Ora, se si scorre l'organigramma attuale, riportato dal sito del partito, è facile vedere che né il coordinatore nazionale (Antonio Tajani) né la vice-coordinatrice nazionale (Anna Maria Bernini, ora affiancata da Alessandro Cattaneo) sono cariche previste dallo statuto. Su questa base, è evidente che ogni decisione che fosse presa da loro, se non "confermata" (meglio: se non coincidente con le decisioni prese) dal presidente o dagli altri organi competenti, potrebbe risultare non conforme allo statuto, anche se ovviamente le iscritte e gli iscritti al partito potrebbero rispettarla per fedeltà e lealtà. Tuttavia, se - per mera ipotesi - il coordinatore o uno dei suoi due vice procedessero a qualche nomina o ad altre decisioni impegnative per Forza Italia, qualche iscritto potrebbe anche scegliere di rivolgersi al tribunale per chiedere di invalidare quegli atti, ritenendoli compiuti da soggetti non competenti. Questi potrebbero difendersi, per esempio, sostenendo di aver ricevuto la delega a compiere quegli stessi atti (l'art. 19, comma 5 dello statuto indica che il presidente di Fi può "delegare specifiche funzioni"), ma sarebbe loro onere dimostrare in modo adeguato l'esistenza di quella delega.

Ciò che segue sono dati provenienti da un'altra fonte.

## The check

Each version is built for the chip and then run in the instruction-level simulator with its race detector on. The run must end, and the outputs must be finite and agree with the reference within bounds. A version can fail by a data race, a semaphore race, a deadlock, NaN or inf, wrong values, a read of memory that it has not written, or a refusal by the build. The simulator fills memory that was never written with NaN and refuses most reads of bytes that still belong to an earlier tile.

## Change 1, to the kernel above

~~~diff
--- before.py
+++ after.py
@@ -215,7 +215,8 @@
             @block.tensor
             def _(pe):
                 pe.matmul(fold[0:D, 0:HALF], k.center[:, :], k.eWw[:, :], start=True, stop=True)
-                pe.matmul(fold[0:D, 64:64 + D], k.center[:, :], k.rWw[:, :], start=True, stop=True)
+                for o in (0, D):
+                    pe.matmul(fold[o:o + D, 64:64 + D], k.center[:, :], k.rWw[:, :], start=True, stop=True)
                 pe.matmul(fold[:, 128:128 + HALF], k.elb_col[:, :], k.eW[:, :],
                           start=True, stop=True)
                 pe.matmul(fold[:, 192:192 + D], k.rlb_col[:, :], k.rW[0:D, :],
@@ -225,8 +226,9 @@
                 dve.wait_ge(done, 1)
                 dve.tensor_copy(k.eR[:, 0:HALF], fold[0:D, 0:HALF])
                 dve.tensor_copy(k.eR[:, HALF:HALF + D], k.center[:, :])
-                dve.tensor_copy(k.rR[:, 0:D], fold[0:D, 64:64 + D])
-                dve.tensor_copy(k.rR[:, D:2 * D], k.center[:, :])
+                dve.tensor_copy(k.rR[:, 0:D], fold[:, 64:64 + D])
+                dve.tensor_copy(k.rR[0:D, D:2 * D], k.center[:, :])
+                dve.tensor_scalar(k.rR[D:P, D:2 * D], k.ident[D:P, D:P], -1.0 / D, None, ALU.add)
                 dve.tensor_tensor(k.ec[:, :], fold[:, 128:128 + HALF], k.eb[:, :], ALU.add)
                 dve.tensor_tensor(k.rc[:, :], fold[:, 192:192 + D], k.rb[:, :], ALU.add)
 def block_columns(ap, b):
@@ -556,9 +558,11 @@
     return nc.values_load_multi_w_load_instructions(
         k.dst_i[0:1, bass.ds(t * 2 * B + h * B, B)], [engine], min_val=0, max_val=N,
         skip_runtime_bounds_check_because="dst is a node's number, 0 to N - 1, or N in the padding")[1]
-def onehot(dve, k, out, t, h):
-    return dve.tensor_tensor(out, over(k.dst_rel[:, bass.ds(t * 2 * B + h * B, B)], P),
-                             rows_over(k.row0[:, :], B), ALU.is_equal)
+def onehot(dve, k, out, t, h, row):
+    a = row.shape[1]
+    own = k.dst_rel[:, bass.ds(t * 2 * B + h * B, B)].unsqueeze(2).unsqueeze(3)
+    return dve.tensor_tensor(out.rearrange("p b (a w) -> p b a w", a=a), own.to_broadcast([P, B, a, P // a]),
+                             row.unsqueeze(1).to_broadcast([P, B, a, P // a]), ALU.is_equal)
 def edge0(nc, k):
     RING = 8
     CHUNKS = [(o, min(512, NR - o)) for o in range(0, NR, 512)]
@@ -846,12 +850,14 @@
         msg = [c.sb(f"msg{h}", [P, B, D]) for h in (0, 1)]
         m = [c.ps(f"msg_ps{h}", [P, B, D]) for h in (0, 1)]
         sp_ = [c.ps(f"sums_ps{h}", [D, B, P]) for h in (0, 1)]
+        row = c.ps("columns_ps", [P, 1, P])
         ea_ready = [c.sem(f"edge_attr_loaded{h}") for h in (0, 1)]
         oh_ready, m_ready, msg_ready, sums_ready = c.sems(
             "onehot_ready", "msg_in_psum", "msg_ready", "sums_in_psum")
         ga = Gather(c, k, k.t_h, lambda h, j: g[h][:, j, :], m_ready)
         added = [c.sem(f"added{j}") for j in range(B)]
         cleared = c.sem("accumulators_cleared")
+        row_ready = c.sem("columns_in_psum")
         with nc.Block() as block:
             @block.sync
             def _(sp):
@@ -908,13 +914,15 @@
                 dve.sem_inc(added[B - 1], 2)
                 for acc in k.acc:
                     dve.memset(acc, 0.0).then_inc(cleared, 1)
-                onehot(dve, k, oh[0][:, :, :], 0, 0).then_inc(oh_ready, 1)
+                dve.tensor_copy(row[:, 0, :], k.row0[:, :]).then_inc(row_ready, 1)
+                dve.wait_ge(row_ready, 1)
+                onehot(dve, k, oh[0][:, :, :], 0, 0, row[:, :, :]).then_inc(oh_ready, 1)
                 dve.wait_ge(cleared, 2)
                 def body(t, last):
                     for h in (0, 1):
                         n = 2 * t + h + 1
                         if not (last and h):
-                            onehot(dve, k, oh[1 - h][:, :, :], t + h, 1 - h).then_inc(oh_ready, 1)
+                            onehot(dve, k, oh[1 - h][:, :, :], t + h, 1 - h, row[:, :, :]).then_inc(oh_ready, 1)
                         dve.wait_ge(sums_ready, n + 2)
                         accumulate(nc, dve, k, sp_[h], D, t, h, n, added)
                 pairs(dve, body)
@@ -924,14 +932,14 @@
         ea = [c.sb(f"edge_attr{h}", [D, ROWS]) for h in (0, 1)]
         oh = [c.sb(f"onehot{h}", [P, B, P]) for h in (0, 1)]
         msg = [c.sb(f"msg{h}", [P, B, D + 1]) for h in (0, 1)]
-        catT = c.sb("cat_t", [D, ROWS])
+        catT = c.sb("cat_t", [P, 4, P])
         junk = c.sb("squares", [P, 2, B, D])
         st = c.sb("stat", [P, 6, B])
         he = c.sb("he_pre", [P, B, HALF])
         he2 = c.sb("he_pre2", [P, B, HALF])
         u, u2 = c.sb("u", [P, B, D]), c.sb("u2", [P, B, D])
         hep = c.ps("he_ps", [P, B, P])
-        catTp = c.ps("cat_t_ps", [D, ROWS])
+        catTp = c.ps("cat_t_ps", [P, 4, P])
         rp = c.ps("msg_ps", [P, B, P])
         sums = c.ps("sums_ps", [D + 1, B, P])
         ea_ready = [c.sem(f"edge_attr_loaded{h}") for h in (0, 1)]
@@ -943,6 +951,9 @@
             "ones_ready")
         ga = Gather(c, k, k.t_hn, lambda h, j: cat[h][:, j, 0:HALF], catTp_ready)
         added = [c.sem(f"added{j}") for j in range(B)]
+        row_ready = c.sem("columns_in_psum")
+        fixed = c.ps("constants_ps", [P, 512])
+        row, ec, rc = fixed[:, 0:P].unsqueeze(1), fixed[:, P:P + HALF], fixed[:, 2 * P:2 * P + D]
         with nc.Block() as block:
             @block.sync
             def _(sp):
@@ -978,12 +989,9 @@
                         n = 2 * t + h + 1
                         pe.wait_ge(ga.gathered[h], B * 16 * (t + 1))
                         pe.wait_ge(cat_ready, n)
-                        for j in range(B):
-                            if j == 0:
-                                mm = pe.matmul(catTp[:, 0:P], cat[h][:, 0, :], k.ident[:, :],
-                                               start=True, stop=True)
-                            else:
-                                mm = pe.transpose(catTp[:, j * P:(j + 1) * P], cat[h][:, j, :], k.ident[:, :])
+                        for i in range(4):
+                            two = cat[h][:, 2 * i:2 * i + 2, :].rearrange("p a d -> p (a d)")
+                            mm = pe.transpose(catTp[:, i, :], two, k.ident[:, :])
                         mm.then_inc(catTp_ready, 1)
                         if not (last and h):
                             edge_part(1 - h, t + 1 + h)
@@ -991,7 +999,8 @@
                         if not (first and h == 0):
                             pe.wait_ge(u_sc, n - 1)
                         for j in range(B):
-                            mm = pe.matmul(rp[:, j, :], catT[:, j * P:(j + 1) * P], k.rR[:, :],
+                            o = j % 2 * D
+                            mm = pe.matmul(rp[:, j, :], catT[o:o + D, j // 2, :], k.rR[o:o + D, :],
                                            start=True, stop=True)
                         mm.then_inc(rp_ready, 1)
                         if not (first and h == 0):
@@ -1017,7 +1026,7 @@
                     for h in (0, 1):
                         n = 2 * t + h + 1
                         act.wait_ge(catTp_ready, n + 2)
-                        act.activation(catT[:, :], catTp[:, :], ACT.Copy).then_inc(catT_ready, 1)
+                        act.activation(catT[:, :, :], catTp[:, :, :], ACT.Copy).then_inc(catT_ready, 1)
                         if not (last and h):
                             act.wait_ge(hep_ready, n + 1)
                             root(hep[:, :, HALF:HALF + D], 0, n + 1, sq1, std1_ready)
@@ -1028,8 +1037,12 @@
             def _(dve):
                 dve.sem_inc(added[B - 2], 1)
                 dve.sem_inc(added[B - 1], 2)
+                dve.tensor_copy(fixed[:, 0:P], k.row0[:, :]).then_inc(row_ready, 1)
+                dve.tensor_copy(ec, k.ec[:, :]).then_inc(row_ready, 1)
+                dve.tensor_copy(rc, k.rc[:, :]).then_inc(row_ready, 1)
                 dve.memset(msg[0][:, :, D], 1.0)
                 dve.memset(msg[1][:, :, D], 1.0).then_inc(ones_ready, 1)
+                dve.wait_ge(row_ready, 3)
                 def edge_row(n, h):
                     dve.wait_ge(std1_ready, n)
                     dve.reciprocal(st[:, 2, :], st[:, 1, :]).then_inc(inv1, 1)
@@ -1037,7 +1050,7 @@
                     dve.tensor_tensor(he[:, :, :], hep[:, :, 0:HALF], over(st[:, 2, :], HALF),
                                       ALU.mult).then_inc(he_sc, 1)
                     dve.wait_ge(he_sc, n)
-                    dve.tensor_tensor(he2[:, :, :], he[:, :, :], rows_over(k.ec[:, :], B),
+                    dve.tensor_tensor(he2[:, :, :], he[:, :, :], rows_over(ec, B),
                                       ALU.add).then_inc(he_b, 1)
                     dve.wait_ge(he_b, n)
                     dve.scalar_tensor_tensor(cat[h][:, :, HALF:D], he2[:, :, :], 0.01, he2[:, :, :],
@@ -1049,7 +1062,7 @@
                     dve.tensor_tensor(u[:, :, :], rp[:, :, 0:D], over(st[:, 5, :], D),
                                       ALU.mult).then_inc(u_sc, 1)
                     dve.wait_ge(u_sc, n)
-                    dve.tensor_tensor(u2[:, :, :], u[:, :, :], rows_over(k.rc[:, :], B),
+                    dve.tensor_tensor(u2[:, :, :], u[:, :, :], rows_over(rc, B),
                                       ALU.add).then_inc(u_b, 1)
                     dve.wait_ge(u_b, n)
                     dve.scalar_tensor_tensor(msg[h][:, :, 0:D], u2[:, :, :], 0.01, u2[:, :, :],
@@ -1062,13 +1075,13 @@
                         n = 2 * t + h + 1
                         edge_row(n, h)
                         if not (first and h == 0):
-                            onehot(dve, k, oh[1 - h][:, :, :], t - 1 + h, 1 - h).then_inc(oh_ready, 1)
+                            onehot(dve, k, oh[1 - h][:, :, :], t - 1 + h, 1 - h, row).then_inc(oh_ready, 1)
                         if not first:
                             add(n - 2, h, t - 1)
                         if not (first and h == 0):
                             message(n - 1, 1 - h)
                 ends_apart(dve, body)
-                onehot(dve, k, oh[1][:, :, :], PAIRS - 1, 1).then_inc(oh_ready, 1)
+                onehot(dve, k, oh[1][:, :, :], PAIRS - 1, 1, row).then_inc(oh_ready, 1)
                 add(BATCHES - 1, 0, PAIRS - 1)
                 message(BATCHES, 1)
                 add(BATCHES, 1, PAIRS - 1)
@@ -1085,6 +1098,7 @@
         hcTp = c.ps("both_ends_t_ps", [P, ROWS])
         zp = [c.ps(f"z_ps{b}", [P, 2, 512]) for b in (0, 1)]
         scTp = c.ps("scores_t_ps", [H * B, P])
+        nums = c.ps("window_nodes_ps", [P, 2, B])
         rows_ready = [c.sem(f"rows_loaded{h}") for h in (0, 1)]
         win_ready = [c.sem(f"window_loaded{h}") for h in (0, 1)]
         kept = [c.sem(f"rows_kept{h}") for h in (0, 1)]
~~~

Tutto questo vale ora, che un presidente (potenzialmente) delegante esiste ed è in carica. Qualora dovesse venire a mancare o fosse impossibilitato in modo permanente a esercitare i suoi compiti, dovrebbe necessariamente partire il percorso di avvicinamento al congresso: il comitato di presidenza dovrebbe subito convocare il consiglio nazionale; questo dovrebbe scegliere un nuovo presidente pro tempore, che avrebbe essenzialmente l'incarico di convocare la nuova assise congressuale, nella data fissata dal comitato di presidenza e secondo i termini e i passaggi indicati dallo statuto.
Nel frattempo, la decisione sulla validità degli atti - a seguito di eventuali ricorsi - sull'operato del coordinatore o dei suoi vice spetterebbe comunque al giudice civile, che si troverebbe di fronte una situazione sicuramente delicata; potrebbe dunque prendere tempo, anche di fronte alla richiesta di provvedimenti urgenti. Se sospendesse o invalidasse quegli atti potrebbe essere considerato responsabile del "blocco" dell'attività di un partito di maggioranza, dal rilievo comunque non trascurabile; una decisione simile, comunque, sarebbe frutto della scelta di prendere sul serio le norme dello statuto, che i dirigenti di Forza Italia e, a loro modo, le iscritte e gli iscritti hanno scelto di darsi o di accettare. Si tratta, ancora una volta, di una questione di "diritto dei partiti", da considerare seriamente: i partiti possono scegliere le regole da applicare al loro interno, ma poi devono rispettarle (anche, ad esempio, nella cadenza dei congressi, che dopo il 2013 in Forza Italia non si sono più celebrati); se diventano inadeguate si possono cambiare, ma rispettandole finché sono in vigore. Nel frattempo, senza dubbio, l'uso del simbolo resta saldamente nelle mani dell'amministratore nazionale, Alfredo Messina, non ricandidato alle ultime elezioni politiche.